Critique – La Troisième main – Arthur Dreyfus – P.O.L.
De tous les livres lus de la rentrée littéraire, « La Troisième main » est certainement l’un des plus insolites.
Victime collatérale du premier conflit mondial, Paul Marchand, quinze ans et l’abdomen transpercé par une balle, se voit greffer une troisième main, ou plutôt un bras, par un médecin fou.
Située au niveau du ventre, elle « appartient » à Hans, un soldat allemand, qui entend bien, grâce à cette « bouture » humaine poursuivre son existence interrompue trop tôt.
Pour sauver son hôte et peut-être aussi pour se venger de sa nouvelle condition et de son passé d’enfant martyrisé, l’appendice tue le démiurge qui le tenait prisonnier.
Devenu assassin par procuration, Paul est obligé de fuir. De l’Allemagne à Paris en passant par la Belgique, il fera des rencontres, surtout féminines, et exercera divers métiers pour lesquels son prolongement lui sera bien utile.
Mais les avantages peuvent se transformer en inconvénients. Conscient que son complément incongru peut choquer par son obscénité, même si certaines âmes éprouvent une fascination sordide à sa vue, Paul, devenu entre-temps Charles Martin, s’acharne à le cacher et à refréner ses velléités d’indépendance, son agressivité, son appétit sexuel et, parfois, sa tendresse envers celui qui l’héberge.

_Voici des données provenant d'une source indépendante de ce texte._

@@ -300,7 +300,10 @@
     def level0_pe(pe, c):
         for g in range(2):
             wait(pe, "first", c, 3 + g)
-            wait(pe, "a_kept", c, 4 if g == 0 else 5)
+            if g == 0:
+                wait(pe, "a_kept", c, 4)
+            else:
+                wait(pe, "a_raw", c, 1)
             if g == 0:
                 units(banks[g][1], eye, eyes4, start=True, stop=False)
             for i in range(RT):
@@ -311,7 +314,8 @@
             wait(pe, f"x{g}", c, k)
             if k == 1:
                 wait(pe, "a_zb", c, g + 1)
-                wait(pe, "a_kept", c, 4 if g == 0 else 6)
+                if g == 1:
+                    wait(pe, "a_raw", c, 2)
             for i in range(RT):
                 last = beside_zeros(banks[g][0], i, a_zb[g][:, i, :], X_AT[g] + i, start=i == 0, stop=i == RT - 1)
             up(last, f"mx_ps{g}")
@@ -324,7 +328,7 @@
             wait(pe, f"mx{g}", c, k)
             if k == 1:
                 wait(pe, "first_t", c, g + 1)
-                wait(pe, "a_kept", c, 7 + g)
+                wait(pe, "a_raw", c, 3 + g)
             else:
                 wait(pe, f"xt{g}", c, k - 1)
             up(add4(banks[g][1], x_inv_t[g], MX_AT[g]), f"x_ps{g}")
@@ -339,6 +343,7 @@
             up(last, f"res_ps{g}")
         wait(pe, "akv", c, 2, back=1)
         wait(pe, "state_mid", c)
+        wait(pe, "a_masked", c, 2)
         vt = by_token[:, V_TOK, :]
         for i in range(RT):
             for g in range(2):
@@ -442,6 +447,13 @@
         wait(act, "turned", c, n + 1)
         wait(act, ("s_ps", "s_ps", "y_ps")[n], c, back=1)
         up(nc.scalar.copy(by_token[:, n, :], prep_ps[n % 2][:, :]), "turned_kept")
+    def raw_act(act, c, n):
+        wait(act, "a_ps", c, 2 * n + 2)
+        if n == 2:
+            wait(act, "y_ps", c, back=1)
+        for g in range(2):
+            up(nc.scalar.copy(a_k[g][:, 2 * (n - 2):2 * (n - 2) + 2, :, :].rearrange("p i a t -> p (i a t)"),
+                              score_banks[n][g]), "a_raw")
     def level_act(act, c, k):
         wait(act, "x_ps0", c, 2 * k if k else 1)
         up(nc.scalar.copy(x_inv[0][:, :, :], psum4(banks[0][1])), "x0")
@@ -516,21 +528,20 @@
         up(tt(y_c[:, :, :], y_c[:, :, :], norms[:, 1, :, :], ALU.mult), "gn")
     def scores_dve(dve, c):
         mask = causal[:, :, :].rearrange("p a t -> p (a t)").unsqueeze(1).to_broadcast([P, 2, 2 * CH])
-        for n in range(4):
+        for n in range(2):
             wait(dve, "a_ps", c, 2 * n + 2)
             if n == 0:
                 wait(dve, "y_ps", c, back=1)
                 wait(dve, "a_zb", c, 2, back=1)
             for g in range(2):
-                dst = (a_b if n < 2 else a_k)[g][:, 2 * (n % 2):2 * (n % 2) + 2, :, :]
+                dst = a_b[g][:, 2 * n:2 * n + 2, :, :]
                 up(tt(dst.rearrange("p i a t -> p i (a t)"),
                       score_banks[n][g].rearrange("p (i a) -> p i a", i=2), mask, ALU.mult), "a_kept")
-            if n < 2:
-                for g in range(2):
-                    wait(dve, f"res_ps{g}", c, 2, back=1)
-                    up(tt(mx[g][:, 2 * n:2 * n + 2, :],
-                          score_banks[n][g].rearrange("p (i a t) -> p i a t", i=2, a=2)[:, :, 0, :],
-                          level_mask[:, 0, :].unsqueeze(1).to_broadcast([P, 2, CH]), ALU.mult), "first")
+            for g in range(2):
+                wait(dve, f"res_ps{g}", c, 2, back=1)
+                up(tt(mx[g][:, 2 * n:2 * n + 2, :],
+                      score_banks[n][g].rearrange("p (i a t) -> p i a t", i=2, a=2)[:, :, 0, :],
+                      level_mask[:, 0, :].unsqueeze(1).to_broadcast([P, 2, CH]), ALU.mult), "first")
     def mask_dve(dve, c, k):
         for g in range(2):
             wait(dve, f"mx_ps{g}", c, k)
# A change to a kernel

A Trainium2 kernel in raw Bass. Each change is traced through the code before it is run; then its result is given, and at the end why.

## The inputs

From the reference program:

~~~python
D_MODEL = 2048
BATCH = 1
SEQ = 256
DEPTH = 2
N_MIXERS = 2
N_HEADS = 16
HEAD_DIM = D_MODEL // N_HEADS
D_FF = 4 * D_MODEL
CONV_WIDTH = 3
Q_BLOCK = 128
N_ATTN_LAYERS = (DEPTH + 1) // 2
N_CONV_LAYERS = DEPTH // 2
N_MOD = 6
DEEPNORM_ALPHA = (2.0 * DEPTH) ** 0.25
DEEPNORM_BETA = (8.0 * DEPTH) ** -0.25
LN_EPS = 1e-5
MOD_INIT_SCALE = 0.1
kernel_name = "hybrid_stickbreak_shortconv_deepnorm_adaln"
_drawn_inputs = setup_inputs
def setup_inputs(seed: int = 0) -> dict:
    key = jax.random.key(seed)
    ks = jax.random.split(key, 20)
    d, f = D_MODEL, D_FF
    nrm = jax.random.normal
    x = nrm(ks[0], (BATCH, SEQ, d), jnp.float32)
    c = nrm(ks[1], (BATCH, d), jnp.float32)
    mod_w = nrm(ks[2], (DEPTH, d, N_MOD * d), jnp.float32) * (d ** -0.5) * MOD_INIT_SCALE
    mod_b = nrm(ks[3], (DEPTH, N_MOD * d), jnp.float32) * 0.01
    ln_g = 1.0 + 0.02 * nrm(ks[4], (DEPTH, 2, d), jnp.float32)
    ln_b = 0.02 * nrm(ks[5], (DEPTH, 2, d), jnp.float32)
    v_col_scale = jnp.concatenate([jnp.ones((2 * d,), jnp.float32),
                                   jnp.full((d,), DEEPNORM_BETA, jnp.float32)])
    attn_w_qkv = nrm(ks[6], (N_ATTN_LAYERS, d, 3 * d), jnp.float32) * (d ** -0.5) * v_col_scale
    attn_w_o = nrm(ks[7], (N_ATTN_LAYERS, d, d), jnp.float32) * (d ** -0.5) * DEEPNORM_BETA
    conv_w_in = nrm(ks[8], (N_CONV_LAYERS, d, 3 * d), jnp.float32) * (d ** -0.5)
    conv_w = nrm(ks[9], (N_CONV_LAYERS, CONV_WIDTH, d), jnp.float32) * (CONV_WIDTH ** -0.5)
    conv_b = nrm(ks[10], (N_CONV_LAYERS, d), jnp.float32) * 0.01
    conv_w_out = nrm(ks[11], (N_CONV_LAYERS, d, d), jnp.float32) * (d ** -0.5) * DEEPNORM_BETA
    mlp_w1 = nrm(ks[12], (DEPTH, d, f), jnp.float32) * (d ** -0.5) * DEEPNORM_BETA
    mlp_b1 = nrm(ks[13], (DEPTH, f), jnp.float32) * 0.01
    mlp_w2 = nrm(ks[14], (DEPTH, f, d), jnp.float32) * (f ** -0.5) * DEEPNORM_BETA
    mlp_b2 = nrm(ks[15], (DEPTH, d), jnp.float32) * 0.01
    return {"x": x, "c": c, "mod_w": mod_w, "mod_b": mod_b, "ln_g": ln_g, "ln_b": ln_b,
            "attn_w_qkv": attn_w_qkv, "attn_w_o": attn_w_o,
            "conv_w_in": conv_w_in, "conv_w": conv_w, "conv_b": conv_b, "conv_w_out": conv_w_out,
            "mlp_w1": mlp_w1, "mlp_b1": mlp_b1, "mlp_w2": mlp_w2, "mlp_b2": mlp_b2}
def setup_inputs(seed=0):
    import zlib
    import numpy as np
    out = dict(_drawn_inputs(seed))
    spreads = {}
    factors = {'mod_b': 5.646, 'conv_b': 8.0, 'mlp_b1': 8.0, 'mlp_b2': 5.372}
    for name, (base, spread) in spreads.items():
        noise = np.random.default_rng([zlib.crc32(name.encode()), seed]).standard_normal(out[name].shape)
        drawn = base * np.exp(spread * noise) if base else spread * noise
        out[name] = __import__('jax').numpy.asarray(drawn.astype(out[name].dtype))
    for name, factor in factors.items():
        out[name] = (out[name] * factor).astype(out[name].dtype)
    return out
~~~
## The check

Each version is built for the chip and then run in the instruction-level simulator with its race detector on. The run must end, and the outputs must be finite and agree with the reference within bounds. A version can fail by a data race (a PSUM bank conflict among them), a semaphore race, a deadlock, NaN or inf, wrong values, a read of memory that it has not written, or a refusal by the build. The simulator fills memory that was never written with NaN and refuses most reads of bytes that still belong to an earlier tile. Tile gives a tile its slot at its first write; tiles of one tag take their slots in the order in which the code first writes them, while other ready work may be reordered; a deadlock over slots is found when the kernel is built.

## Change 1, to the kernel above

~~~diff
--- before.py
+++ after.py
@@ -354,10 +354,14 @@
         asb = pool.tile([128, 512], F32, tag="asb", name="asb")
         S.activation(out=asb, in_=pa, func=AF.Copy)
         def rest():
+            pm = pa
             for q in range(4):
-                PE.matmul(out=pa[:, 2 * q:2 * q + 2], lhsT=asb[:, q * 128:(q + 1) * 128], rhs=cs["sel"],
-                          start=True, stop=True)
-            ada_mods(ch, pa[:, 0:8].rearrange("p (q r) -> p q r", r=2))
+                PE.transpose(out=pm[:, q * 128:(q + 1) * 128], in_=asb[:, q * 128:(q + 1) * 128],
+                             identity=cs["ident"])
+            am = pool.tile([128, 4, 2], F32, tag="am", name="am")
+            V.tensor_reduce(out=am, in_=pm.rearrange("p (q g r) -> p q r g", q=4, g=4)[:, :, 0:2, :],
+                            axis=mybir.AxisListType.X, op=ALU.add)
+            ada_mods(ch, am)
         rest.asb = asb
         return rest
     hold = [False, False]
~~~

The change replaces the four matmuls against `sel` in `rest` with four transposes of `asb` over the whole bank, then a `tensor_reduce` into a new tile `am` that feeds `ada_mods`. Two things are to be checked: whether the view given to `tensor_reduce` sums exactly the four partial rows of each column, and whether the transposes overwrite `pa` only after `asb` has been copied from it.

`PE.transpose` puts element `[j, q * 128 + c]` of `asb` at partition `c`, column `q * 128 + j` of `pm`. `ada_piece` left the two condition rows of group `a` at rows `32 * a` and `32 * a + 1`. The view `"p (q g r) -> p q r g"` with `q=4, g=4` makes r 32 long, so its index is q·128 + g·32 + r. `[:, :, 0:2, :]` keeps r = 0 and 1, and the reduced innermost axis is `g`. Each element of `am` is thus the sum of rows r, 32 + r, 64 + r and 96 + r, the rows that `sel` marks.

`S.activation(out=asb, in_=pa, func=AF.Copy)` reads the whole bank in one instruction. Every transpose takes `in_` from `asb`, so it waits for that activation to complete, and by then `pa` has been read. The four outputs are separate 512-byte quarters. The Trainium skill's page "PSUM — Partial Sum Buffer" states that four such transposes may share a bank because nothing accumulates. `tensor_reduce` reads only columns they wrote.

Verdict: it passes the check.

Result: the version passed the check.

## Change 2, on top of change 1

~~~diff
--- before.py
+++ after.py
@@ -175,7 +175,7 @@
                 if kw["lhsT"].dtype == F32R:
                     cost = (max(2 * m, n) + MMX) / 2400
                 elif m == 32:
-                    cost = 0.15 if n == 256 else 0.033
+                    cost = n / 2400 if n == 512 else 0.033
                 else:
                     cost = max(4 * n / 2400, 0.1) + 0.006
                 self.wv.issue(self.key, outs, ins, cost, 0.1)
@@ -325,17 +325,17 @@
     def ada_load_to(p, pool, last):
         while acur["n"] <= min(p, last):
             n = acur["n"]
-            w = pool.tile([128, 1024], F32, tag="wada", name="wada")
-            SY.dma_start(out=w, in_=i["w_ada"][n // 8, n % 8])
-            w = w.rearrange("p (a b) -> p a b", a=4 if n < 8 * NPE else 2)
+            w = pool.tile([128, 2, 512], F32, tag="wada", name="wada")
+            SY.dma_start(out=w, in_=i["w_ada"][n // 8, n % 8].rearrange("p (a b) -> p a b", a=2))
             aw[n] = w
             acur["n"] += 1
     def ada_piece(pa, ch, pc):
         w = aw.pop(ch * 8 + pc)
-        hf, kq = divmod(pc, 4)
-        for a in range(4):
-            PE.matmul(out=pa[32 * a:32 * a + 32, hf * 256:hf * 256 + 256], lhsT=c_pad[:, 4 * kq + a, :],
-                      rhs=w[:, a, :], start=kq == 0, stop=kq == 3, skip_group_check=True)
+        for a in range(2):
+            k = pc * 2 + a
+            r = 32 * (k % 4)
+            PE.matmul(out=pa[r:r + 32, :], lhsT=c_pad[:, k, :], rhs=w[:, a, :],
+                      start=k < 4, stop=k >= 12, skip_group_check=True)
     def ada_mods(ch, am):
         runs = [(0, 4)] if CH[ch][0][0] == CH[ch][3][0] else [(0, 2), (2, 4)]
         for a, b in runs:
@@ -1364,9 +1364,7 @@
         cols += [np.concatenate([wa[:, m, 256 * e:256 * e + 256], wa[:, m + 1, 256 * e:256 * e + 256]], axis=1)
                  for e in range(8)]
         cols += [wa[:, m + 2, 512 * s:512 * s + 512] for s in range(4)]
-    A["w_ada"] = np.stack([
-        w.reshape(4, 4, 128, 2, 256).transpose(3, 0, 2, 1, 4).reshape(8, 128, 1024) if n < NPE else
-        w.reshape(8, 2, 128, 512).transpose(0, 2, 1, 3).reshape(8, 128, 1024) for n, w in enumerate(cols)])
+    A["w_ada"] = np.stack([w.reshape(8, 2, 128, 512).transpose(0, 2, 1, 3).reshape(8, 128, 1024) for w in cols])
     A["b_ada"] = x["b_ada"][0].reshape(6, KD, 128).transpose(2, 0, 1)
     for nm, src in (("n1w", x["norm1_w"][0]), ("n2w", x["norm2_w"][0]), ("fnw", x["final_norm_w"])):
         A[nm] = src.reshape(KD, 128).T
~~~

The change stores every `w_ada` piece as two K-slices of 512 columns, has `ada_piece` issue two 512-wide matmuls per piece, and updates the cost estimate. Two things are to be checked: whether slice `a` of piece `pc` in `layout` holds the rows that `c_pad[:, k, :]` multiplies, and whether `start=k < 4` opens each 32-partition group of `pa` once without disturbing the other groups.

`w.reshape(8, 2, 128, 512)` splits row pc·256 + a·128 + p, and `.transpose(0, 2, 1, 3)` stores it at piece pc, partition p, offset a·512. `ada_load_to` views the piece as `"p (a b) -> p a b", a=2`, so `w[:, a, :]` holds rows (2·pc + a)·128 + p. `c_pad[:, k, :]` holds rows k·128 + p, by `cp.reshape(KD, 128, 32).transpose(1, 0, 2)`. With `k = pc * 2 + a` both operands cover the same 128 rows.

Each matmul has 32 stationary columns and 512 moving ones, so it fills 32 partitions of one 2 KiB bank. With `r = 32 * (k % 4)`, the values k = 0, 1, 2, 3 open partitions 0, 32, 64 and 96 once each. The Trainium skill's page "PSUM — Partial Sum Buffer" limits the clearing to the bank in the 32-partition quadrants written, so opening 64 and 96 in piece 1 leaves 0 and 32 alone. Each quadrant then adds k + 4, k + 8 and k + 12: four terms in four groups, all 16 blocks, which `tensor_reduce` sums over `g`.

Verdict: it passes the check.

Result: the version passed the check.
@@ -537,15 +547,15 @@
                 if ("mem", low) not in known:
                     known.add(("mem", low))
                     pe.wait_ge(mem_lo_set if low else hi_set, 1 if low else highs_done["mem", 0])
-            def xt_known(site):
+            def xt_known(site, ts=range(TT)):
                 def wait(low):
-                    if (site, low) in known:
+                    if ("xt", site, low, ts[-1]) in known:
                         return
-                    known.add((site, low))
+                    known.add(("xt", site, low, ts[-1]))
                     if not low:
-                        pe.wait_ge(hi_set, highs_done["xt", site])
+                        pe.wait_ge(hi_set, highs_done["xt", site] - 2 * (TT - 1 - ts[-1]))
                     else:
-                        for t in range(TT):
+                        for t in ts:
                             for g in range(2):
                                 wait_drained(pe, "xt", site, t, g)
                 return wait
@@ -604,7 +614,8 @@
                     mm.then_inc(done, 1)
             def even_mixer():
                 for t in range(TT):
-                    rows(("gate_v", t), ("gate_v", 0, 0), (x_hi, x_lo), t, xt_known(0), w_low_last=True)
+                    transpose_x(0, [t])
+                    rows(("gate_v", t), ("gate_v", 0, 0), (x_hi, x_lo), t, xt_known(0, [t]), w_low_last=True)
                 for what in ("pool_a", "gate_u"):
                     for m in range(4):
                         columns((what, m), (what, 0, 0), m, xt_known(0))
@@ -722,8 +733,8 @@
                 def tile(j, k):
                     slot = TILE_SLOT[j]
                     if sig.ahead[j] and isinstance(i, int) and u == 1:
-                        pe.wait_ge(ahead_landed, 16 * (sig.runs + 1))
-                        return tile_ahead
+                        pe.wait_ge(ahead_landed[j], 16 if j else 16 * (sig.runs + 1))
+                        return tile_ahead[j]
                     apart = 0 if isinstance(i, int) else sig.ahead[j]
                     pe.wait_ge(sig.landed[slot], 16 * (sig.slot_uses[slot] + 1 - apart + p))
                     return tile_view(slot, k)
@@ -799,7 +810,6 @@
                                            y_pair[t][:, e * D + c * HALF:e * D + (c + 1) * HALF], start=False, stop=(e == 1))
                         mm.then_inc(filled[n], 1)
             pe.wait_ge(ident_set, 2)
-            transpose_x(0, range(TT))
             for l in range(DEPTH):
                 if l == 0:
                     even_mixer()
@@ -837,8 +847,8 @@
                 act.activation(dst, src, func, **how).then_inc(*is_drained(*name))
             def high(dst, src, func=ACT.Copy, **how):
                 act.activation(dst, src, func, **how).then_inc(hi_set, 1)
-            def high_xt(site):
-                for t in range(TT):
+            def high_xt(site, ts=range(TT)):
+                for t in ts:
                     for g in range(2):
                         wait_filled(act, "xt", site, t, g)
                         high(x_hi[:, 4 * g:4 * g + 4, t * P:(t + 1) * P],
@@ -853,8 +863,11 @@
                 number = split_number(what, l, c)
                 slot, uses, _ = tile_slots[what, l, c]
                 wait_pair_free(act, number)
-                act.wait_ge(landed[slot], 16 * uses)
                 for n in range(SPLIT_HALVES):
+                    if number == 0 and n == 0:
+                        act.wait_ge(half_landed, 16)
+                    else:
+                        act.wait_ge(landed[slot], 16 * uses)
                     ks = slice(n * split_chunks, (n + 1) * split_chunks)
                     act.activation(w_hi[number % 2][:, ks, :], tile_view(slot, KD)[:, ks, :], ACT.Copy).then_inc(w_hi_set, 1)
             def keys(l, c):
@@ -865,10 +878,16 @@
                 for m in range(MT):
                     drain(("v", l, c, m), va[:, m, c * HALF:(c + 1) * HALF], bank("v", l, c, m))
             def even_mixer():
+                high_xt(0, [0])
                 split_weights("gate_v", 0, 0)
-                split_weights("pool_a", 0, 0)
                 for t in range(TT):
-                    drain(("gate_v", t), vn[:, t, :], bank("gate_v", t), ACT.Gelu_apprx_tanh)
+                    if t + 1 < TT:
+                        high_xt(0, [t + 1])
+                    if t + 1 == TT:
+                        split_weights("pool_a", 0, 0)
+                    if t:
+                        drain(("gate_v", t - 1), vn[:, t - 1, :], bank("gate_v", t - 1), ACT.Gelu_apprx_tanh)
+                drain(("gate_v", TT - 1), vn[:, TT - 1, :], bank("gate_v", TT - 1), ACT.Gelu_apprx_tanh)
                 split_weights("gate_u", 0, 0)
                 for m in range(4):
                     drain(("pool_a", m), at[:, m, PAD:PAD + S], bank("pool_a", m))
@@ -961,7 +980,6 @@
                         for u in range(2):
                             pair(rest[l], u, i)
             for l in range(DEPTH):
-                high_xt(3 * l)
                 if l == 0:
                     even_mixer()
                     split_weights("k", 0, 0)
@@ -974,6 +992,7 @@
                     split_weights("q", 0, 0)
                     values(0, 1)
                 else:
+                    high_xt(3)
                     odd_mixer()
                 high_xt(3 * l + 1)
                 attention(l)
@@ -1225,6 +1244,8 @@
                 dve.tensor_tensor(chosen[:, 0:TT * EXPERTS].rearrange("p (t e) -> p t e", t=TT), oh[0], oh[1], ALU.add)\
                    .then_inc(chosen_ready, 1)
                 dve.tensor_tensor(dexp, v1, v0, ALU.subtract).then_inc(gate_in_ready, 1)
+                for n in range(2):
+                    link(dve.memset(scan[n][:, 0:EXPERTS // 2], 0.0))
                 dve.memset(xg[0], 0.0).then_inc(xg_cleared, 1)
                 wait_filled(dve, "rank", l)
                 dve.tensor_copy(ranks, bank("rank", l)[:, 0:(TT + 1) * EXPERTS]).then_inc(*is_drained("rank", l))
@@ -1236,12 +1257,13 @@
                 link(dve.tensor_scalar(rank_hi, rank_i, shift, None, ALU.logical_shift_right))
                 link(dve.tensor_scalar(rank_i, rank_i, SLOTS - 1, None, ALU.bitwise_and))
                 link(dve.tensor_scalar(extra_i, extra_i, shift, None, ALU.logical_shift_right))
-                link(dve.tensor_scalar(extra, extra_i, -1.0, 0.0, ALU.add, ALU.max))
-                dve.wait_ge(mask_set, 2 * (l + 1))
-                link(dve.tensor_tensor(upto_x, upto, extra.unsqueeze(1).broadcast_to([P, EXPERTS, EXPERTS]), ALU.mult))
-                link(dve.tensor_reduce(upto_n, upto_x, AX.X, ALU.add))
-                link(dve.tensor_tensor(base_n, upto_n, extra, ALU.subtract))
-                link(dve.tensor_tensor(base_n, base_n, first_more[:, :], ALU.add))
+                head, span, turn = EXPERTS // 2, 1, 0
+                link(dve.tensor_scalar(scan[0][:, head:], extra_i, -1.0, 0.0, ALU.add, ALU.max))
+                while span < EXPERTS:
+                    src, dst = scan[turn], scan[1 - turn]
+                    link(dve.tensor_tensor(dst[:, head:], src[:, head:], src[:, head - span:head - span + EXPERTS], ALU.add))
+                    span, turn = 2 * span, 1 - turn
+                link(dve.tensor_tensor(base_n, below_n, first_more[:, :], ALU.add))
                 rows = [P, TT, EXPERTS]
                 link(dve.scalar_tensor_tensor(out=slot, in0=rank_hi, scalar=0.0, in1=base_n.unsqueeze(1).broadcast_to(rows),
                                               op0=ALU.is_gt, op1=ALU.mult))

À force de lutter contre cet occupant qui l’a transformé en monstre et qui fait de sa vie un enfer, il s’épuise et frôle la folie.
Si son écriture est parfois artificiellement désuète avec moult emplois de l’imparfait du subjonctif et l’utilisation excessive de trucs stylistiques – stop, pause, arrêt – qui n’apportent rien à la narration, Arthur Dreyfus a composé un roman très réussi, au rythme endiablé, à la fois picaresque et fantastique.
Une belle découverte qui, sous des dehors de farce grotesque, nous parle de l’altérité et de l’acceptation de l’autre.